I want to test which data structure is the best by looking at the run-time performance of my algorithm, how do I do it?
For example I already have a hashmap<
First of all take a look at my reply to this question; it contains a portable (windows/linux) function to get the time in milliseconds.
Next, do something like this:
int64 start_time = GetTimeMs64();
const int NUM_TIMES = 100000; /* Choose this so it takes at the very least half a minute to run */
for (int i = 0; i < NUM_TIMES; ++i) {
/* Code you want to time.. */
}
double milliseconds = (GetTimeMs64() - start_time) / (double)NUM_TIMES;
All done! (Note that I haven't tried to compile it)

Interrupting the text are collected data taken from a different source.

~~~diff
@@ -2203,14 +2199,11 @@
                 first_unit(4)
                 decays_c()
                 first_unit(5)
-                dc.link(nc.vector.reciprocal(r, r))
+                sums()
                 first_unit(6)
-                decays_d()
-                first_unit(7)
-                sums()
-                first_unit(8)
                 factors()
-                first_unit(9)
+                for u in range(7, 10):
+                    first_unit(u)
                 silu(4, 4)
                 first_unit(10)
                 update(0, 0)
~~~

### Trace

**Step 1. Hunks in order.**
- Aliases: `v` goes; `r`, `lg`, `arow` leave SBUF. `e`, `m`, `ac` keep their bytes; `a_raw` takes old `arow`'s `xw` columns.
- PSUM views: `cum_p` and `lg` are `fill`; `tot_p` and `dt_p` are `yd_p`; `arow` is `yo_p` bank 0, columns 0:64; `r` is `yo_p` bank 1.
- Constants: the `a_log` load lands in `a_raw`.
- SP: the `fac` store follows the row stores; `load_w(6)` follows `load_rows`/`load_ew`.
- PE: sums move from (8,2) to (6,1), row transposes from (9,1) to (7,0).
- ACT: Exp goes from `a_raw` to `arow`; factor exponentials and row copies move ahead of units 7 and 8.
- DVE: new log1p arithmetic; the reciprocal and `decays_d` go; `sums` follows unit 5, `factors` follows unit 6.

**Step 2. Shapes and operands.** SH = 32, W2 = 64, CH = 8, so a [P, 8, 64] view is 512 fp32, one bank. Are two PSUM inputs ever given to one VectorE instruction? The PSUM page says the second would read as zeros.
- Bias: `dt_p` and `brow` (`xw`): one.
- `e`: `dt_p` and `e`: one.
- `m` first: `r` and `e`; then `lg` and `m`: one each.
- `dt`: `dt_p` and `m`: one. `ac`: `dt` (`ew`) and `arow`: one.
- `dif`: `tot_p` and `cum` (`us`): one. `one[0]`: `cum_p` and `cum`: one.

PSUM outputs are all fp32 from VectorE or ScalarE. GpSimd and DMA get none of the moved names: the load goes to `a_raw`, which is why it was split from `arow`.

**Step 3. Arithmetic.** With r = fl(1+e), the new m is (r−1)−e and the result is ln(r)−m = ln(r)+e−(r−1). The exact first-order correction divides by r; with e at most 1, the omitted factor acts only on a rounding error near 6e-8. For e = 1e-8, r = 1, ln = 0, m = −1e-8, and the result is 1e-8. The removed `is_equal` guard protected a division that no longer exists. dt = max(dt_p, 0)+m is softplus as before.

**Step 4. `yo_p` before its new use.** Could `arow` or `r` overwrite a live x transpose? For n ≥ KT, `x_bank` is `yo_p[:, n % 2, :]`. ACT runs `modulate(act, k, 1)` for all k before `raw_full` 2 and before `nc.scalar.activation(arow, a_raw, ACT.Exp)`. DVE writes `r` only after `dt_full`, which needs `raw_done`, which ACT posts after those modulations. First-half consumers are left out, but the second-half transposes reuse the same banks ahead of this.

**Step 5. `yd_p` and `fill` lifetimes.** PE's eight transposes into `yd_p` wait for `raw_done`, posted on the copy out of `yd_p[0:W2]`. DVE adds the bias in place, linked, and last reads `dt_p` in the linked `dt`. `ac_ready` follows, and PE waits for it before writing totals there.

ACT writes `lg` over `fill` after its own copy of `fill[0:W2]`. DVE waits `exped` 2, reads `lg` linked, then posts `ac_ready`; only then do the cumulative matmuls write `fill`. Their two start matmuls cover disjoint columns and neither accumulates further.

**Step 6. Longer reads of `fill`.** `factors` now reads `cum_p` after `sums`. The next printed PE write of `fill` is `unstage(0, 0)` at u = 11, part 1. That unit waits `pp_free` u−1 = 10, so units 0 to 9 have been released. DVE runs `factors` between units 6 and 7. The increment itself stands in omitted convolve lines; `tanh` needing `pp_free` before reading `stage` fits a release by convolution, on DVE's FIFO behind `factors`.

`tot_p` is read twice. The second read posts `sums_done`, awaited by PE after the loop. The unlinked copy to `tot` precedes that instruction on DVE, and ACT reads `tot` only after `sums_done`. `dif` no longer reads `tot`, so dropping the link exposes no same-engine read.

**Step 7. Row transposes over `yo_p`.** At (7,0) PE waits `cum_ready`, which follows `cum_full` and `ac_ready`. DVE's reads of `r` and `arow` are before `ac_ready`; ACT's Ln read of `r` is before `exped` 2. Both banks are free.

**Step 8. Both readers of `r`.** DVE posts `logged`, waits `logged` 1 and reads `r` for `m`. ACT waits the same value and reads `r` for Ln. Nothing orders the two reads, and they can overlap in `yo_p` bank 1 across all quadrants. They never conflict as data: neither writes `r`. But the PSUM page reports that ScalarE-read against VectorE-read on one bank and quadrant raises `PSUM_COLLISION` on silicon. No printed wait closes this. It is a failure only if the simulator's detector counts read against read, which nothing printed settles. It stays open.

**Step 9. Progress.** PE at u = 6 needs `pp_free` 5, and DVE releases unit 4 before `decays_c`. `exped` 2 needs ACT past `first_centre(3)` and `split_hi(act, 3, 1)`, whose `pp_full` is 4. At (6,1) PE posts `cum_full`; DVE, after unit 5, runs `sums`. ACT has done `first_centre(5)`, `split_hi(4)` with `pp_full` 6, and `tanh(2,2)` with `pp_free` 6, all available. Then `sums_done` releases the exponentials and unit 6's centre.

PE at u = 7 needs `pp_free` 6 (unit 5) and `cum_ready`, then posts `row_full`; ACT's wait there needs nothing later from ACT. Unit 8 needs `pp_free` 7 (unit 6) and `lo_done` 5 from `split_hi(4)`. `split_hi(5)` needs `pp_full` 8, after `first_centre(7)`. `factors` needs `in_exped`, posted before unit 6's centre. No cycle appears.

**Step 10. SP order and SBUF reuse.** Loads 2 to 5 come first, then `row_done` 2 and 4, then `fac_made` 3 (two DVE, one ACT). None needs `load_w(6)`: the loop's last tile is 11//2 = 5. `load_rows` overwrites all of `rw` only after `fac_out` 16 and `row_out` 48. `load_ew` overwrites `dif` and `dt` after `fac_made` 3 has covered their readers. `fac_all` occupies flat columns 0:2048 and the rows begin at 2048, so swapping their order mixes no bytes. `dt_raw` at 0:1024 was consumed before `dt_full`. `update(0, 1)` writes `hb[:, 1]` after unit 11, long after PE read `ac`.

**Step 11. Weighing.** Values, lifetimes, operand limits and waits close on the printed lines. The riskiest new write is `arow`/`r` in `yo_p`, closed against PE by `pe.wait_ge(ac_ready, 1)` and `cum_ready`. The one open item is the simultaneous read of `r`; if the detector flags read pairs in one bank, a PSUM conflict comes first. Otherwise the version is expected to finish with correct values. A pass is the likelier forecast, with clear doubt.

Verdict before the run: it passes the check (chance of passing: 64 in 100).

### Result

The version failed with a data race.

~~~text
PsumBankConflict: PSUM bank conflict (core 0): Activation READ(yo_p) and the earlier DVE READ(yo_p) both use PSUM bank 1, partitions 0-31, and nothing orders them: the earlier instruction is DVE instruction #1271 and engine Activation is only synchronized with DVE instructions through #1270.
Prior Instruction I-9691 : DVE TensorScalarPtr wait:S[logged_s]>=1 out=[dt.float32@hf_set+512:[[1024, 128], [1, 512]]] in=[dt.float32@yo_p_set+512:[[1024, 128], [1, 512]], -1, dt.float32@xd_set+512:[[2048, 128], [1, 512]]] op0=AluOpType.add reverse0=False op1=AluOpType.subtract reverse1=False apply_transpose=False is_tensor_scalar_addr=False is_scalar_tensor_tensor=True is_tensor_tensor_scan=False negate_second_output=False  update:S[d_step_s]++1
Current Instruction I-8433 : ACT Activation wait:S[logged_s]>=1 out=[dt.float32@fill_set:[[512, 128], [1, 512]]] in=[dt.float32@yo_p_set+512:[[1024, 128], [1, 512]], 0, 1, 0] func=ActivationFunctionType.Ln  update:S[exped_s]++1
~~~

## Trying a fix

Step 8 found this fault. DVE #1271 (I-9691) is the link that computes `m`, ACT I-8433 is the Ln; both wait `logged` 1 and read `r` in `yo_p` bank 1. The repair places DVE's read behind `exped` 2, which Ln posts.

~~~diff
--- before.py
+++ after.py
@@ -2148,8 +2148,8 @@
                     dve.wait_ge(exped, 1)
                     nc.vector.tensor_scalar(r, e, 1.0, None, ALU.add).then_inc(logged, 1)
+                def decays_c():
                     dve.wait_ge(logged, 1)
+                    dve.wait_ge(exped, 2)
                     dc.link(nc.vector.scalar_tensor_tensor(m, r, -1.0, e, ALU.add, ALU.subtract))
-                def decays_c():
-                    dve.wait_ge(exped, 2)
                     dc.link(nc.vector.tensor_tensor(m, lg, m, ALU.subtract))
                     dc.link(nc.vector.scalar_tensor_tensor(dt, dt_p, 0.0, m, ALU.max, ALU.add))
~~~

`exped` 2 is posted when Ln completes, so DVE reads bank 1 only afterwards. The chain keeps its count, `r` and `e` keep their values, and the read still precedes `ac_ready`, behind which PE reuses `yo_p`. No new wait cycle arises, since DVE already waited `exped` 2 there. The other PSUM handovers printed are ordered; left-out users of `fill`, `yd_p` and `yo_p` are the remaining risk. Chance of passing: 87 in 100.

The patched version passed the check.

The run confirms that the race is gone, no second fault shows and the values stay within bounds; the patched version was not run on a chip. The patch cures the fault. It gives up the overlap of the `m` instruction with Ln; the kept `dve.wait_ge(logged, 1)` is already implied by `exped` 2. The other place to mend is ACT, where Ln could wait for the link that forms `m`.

If you really want to decide between data structures, you need to devise a test that at least approximates how you will use the structure. Some structures perform better for small amounts of data, some perform better for large amounts of data. Some perform better when you do a lot of reads, some perform better when you are doing a lot of inserts/writes. Some perform better with data that is almost all the same, and some perform better with data that is very distinct. Some algorithms perform better if you only do them once, others perform better if you do them a million times, because they have better locality of code, making cache hits more likely. What I mean to say is, good luck :)
You might consider graphing the data and deriving its (mathematical) function. Run a few trials with, say, 10, 100, 1000, 10000, and 100000 iterations. Using the number of iterations as your x
variable and the resulting time as your y
variable, plot a graph. From this you can determine the function which describes the performance of the code, using linear regression (also know as curve-fitting in software) - I use
Graphical Analysis
for this.
Repeat the trials with other data-structures/code and do the same graphic procedure, then compare your graphs and functions.
You can also use this data to determine the effective Big O time-complexity for each data structure.
You would adjust the program to perform thousands or millions of hashmap lookups, ideally chosen randomly, and time that.